The AOM dated February 11, 2019, involved transactions worth P1.75 billion. These were withdrawn
and parked for transactions which either did not have contracts or did not have biddings.

Auditors flagged 5 obligation requests, or the reservation of money, for the supply and delivery of a twin
engine helicopter, weapons, weapon stations, body gears, and the construction of 7 lighthouses in
Mindanao.

For the equipment, the obligation requests either did not have bidding or no contract was awarded. For
the lighthouse construction, the contract has yet to be signed.

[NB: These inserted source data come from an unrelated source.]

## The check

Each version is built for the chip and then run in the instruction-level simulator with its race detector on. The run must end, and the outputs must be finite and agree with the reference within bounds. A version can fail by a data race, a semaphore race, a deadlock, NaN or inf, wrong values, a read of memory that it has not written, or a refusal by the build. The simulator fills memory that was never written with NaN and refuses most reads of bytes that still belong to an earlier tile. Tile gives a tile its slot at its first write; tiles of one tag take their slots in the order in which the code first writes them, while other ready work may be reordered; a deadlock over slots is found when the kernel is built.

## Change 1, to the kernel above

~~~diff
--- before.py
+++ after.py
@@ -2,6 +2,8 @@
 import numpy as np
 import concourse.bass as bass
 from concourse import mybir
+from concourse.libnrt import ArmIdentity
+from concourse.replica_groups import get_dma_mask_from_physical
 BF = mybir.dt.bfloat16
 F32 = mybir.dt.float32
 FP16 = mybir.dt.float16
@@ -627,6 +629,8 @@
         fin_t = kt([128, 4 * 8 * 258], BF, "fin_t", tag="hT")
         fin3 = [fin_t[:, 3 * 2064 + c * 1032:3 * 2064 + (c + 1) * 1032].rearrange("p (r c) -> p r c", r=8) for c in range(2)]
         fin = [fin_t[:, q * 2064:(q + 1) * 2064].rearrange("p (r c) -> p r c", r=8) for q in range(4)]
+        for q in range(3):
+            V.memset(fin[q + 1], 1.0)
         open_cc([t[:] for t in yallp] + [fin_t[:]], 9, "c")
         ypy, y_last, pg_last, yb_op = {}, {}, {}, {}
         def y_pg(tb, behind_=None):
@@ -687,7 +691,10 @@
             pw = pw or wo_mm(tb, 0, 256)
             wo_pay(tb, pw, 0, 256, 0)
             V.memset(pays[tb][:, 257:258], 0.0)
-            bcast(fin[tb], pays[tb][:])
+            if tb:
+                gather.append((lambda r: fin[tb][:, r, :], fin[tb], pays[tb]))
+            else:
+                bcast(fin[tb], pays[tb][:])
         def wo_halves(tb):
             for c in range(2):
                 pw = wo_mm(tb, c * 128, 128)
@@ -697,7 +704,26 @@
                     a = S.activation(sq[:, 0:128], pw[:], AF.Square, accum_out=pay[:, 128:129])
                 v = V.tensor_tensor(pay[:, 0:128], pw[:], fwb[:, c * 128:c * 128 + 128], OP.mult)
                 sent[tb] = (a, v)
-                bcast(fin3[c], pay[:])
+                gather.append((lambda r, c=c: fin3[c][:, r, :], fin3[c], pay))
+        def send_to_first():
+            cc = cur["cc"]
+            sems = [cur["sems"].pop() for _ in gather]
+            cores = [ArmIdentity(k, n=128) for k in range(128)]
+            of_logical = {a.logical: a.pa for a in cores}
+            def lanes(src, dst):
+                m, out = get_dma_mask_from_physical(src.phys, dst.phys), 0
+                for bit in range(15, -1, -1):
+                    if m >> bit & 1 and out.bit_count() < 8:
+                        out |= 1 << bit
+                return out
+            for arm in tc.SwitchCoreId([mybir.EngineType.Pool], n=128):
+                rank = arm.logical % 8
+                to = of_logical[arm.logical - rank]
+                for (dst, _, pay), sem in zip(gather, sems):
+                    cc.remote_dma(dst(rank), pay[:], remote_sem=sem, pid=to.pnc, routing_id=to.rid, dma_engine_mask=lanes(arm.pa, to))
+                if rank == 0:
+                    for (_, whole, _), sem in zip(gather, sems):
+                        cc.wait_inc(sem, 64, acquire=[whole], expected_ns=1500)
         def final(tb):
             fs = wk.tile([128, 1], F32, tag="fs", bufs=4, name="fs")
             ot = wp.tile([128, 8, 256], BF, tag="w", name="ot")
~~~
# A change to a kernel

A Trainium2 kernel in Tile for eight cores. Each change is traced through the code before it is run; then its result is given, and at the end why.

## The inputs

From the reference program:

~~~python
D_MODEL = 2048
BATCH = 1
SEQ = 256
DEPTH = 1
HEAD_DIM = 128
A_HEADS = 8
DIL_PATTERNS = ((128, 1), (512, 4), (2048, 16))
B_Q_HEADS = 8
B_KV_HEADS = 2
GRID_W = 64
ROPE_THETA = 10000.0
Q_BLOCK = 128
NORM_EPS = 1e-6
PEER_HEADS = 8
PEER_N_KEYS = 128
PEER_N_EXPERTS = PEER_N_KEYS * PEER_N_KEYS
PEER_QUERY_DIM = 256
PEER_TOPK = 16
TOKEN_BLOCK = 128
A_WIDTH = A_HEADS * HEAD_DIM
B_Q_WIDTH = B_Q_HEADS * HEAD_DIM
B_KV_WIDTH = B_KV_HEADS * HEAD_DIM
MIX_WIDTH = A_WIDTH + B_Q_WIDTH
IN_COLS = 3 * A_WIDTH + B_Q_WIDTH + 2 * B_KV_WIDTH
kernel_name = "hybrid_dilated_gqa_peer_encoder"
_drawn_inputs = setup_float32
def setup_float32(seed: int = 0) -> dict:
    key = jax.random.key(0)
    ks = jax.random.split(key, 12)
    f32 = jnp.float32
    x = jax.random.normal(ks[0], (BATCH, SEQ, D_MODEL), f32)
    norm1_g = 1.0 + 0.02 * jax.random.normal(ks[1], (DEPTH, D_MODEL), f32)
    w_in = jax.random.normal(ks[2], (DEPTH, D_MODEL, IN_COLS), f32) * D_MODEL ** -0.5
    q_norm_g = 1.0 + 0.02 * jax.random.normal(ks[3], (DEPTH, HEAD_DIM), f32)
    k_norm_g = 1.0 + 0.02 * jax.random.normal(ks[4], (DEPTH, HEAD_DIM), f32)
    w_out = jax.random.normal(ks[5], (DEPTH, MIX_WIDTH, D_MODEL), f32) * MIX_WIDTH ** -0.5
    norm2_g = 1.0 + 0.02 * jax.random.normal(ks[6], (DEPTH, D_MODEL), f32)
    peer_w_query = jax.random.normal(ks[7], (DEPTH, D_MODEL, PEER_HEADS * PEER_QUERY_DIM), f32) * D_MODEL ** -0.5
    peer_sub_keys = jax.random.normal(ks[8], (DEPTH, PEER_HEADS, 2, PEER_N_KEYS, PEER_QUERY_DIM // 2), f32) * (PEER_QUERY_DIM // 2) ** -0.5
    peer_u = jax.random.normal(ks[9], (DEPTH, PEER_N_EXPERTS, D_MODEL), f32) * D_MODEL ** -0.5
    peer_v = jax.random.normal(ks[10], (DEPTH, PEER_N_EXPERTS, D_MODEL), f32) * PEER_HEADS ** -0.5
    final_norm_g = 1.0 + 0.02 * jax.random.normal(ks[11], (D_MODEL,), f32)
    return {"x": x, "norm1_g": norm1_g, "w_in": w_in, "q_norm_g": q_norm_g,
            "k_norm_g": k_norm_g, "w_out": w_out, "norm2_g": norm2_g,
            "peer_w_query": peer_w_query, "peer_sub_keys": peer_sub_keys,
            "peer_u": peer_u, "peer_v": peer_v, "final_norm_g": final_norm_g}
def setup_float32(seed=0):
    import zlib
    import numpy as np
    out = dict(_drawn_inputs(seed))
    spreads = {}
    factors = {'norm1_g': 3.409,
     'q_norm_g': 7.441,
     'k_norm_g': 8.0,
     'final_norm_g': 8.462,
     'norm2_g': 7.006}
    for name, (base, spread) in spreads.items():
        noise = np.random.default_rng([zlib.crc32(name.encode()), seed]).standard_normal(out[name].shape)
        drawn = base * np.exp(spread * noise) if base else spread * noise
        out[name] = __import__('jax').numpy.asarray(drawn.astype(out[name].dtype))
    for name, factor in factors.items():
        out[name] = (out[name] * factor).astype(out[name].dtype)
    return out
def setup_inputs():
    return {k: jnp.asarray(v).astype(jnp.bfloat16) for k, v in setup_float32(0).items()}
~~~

“It appears that the above-mentioned projects were only obligated at the end of CY 2018, just so to
avoid reversion/lapsing of the allotment/funds. Worse, some of the above projects were not yet bidded
out by PCG as of date,” the AOM said.

Auditors said that while heads of requesting offices claimed that the allotments were lawful, the
documents lacked the pertinent details, such as dates of issuances of the Obligation Request and Status
(ORS) and certifications of availability of allotments.
“This practice may constitute circumventing the mentioned law and regulation which may result to
nullity of the obligation and payments," the AOM said.

Auditors said that incurring obligations without valid claims violate several financial control rules such as
Presidential Decree No. 1177 and the Government Accounting Manual.

Resident auditors gave the PCG 5 days within receipt to comment on the memorandum. They
recommended the agency to “stop the practice of issuing obligations charged to allotments without the
benefit of the approved contract or valid claims documents.”